Material to process Start Marker

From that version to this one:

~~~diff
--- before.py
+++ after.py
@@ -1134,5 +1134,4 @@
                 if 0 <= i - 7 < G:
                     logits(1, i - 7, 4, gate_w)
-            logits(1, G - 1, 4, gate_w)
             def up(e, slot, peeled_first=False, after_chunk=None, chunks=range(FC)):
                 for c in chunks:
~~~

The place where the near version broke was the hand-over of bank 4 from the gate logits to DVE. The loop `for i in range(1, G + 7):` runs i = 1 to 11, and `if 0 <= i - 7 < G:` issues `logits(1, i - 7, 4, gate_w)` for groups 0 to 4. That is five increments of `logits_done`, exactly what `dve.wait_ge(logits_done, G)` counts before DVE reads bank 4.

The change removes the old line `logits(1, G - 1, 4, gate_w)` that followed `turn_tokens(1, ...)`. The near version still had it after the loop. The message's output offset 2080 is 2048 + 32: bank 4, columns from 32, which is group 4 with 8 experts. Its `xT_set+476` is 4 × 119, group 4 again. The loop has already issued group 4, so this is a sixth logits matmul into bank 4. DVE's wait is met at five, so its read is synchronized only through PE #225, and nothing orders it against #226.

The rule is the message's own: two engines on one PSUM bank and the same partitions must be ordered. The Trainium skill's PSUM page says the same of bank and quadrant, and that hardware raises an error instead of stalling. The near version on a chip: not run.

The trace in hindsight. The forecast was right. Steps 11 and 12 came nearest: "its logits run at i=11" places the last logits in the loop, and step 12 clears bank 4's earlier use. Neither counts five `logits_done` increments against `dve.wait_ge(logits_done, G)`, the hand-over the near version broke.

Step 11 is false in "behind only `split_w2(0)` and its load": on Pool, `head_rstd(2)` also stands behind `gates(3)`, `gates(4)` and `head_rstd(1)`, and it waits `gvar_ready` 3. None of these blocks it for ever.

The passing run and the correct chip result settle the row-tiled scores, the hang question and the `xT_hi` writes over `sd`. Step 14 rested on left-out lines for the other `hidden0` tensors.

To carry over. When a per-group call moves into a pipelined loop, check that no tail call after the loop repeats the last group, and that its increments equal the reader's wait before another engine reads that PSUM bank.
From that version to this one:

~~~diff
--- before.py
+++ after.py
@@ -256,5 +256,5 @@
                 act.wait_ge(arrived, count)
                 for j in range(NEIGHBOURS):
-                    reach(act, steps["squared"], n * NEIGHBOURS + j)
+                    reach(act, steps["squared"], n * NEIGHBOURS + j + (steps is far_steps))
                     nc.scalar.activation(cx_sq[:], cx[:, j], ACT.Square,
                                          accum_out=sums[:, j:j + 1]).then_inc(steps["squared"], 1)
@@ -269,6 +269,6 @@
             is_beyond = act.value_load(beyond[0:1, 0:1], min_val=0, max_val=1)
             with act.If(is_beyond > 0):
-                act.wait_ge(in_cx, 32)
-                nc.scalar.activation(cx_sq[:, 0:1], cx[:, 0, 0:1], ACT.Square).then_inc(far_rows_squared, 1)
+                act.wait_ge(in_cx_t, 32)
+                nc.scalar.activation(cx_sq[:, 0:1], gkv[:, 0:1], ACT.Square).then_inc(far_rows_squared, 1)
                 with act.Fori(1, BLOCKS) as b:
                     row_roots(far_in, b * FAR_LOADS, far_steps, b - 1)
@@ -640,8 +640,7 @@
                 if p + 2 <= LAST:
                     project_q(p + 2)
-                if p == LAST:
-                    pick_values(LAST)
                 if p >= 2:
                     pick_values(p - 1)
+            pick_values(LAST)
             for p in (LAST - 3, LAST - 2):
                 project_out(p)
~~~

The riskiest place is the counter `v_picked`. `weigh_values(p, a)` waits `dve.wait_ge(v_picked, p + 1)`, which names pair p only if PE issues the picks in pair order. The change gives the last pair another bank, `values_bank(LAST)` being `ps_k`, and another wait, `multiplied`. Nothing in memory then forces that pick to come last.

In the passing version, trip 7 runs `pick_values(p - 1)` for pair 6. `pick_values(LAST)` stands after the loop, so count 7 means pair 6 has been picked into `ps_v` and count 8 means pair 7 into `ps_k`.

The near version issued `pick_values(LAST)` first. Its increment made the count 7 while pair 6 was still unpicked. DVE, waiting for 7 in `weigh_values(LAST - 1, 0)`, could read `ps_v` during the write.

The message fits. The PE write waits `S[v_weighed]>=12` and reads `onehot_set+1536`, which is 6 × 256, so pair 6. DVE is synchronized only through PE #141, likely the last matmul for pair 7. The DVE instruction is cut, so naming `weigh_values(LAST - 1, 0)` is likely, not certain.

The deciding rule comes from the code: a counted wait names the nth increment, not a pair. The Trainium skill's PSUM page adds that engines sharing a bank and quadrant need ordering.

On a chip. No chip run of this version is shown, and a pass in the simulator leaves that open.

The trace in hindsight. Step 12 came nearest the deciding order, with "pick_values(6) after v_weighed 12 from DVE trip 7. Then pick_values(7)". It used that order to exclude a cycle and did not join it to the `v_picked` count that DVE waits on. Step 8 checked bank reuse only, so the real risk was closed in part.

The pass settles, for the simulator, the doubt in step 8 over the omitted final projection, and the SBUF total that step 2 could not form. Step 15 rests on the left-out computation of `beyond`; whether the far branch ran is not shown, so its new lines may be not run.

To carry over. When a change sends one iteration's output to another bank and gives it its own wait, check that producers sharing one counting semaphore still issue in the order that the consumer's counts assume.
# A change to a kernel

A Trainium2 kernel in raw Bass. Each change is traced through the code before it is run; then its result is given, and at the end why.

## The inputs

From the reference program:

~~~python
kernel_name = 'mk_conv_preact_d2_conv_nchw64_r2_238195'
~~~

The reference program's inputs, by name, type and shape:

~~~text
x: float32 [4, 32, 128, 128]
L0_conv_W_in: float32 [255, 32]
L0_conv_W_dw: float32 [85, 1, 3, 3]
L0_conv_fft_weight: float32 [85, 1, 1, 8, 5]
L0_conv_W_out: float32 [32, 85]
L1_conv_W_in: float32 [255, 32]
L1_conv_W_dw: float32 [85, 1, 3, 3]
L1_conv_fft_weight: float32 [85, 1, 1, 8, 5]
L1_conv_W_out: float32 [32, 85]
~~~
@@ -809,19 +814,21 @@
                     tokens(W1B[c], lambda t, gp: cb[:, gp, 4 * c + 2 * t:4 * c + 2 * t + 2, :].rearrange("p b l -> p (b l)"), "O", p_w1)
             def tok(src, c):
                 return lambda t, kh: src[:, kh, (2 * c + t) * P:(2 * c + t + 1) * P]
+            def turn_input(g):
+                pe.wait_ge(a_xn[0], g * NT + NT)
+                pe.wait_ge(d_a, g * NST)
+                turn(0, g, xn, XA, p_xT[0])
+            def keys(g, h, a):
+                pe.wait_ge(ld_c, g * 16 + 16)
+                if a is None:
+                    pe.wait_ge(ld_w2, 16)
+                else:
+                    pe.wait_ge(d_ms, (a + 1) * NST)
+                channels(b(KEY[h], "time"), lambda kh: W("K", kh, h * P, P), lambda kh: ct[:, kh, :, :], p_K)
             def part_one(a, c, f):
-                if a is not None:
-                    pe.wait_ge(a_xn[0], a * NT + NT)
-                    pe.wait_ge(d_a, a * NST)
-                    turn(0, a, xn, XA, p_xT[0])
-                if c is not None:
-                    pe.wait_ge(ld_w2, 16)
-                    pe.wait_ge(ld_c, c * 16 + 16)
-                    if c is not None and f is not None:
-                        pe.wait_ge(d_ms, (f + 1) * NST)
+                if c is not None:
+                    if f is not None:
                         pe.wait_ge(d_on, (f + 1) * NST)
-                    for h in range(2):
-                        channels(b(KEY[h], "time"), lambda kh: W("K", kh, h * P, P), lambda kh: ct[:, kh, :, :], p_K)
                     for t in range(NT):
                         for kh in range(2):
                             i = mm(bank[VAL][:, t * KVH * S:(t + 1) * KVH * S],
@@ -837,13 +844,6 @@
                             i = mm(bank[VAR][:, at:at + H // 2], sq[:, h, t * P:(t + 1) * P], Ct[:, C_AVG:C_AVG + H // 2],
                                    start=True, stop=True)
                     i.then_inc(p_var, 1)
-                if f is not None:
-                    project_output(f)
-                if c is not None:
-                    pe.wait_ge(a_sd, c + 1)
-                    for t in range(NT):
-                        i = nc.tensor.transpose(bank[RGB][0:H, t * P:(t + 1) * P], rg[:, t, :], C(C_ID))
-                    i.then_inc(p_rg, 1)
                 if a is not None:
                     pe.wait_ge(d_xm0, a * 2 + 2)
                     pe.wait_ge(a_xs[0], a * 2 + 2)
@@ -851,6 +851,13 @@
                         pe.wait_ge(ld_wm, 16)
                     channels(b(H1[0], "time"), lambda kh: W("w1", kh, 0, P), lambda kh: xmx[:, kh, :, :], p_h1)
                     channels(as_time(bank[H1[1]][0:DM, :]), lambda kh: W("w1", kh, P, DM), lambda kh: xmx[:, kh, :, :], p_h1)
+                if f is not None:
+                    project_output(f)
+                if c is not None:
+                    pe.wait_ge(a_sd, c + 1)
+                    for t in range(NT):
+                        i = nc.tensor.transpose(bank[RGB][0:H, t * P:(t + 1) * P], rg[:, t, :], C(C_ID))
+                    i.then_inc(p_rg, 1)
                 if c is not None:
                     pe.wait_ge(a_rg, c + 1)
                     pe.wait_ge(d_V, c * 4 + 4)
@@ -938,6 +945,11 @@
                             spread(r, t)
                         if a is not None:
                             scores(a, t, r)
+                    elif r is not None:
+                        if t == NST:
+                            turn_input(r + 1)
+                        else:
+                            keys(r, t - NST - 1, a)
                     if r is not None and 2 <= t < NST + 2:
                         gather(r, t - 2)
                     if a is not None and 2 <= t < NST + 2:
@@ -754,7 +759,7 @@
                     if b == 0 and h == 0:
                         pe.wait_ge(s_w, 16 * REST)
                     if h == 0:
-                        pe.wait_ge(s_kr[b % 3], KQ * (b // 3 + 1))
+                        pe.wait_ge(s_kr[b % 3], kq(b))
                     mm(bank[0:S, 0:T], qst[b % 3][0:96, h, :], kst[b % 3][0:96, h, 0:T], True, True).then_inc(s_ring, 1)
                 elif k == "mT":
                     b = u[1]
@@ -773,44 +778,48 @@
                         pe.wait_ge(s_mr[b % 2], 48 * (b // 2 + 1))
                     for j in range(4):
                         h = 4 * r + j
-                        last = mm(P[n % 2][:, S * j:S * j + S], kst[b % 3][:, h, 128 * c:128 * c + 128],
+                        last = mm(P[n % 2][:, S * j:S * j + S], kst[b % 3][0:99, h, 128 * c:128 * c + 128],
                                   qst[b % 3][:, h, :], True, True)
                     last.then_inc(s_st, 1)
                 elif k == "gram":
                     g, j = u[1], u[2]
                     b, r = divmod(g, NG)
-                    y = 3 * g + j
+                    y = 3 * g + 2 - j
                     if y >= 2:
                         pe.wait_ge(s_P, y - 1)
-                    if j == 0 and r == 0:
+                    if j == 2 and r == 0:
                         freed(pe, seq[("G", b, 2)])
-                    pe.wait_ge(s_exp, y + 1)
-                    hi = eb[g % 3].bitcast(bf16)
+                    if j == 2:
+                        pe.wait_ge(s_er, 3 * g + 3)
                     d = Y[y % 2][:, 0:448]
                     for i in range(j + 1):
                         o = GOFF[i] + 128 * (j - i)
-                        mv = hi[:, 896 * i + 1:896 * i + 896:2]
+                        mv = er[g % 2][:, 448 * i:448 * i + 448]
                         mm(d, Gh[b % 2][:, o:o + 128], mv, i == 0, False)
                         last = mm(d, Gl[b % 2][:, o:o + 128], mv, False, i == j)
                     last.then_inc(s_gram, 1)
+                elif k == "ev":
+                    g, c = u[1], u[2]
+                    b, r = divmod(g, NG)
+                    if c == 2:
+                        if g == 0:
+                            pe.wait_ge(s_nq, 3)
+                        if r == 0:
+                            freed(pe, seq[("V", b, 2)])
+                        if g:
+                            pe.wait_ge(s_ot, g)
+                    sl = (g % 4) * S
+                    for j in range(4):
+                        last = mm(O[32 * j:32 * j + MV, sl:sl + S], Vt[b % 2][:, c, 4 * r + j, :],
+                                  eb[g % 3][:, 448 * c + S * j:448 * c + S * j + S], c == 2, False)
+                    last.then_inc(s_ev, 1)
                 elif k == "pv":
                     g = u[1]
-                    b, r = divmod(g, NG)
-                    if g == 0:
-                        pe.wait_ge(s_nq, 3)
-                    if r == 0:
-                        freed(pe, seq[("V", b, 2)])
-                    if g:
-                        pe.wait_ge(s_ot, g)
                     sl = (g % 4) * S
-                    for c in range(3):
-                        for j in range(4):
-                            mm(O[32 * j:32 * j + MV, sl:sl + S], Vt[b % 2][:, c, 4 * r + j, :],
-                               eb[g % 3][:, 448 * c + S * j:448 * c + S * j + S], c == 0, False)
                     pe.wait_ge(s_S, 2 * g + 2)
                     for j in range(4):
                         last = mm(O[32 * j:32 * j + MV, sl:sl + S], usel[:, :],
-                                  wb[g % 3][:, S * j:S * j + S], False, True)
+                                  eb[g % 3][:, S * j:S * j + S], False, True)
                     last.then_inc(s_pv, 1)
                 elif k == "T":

Material to process End Marker

Task prompt:
Go through the data and show each line that holds "lines".

Response for this exercise:
The passing run and the correct chip result settle the row-tiled scores, the hang question and the `xT_hi` writes over `sd`. Step 14 rested on left-out lines for the other `hidden0` tensors.
The pass settles, for the simulator, the doubt in step 8 over the omitted final projection, and the SBUF total that step 2 could not form. Step 15 rests on the left-out computation of `beyond`; whether the far branch ran is not shown, so its new lines may be not run.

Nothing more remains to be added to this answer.